OUR DINNER this evening is home-made sweet and sour pork, and it seems strange to say that it’s the first time I’ve attempted this Chinese classic.

The pork fillet is cut into chunks and marinated in dry sherry and light soy sauce.

My Good Lady has already made up the batter – a simple flour and egg goo; we dunk the pork into seasoned flour then into the batter and fry it, in batches, for a few minutes and set it aside.

Next I stir-fry some cubed pepper and sliced spring onions, then return the cooked pork along with some pineapple chunks and sliced red chillies into the wok and let it all warm through.

Finally, I pour in the sauce mixture – a blend of pineapple juice, brown sugar, tomato ketchup, light soy sauce and white wine vinegar.

As the blend is looking a little runny, MGL makes up a cornflour mixture to thicken it up a bit.
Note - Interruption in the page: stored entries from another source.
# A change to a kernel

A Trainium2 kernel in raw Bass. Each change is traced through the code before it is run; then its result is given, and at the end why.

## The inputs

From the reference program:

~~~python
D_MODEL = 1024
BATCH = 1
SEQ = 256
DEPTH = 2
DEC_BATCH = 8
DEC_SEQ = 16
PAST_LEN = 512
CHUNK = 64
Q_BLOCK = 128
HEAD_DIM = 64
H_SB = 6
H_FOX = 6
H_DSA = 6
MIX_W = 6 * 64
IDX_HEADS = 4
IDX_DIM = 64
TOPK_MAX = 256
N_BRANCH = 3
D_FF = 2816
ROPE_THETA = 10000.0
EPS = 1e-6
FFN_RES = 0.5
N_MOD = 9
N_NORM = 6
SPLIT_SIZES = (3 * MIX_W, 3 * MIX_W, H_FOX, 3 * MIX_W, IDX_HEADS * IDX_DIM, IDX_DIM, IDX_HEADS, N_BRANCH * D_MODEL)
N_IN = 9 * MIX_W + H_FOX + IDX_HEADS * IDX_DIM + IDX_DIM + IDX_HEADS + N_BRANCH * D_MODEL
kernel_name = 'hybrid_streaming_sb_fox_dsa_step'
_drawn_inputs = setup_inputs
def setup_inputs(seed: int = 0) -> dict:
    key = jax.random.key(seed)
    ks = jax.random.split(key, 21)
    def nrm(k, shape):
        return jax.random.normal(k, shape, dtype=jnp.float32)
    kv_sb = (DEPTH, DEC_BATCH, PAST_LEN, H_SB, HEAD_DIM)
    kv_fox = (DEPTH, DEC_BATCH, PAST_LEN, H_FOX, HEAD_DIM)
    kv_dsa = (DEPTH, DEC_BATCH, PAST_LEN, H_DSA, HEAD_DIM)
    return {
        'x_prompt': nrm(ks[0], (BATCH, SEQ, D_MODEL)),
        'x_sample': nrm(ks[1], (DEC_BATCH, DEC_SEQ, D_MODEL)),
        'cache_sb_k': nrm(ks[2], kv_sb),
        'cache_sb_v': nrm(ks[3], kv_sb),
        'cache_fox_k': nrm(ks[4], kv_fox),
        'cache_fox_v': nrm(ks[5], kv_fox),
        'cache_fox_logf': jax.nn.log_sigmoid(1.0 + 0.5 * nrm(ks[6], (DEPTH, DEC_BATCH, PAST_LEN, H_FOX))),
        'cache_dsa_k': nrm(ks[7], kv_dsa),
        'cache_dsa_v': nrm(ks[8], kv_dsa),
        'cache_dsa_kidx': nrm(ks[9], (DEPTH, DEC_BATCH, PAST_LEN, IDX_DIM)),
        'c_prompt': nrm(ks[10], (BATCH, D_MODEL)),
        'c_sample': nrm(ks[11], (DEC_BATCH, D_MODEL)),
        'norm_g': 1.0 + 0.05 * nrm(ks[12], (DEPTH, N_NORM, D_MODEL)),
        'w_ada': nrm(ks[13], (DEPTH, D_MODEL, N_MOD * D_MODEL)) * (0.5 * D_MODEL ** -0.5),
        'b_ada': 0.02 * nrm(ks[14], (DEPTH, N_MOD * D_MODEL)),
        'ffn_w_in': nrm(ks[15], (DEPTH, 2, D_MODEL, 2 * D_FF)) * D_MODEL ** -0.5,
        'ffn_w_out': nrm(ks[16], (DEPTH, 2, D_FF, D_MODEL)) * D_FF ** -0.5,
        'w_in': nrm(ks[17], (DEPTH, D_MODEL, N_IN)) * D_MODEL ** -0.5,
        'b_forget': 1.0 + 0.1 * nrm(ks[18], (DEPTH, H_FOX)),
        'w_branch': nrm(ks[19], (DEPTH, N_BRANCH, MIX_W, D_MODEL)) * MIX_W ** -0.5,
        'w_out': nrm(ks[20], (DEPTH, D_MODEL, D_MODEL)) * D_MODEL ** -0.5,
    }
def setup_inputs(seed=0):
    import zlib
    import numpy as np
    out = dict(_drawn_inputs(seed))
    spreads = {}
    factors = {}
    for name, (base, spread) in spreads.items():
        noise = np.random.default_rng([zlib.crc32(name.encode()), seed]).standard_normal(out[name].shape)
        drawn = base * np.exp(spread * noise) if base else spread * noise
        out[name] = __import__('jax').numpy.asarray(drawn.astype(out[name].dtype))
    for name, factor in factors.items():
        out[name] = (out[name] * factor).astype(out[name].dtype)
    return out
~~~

We serve it on plain, boiled long-grain rice, and wash it down with a German Riesling.

Oh yes!

Over dinner we discuss some of our friends’ odd attitudes towards food.

Take PD for example. Every weekend he has a roast, but then for days afterwards he has the leftover meat in sandwiches and salads and such like until it’s all gone.

It doesn’t seem to occur to him to freeze the stuff and vary it with other things.

It would keep for weeks, if not months, and he could enjoy it over a period.

Pre-freezer days, yes, we would have had to eat the meat before it went off, but today…?

And then there’s Steve, who always buys his vegetables prepared, and ready for the pot.

Not for him the chore of peeling and slicing – to us this is part of the fun of cooking; it doesn’t take but a few minutes and it costs a fraction of the price.

Odd, as I say.

But then, when we tell people about having two ounces of minced beef in a meal, or half a tin of sardines in a flan, no doubt they think of us as odd.

There’s nowt so strange as folk, is there?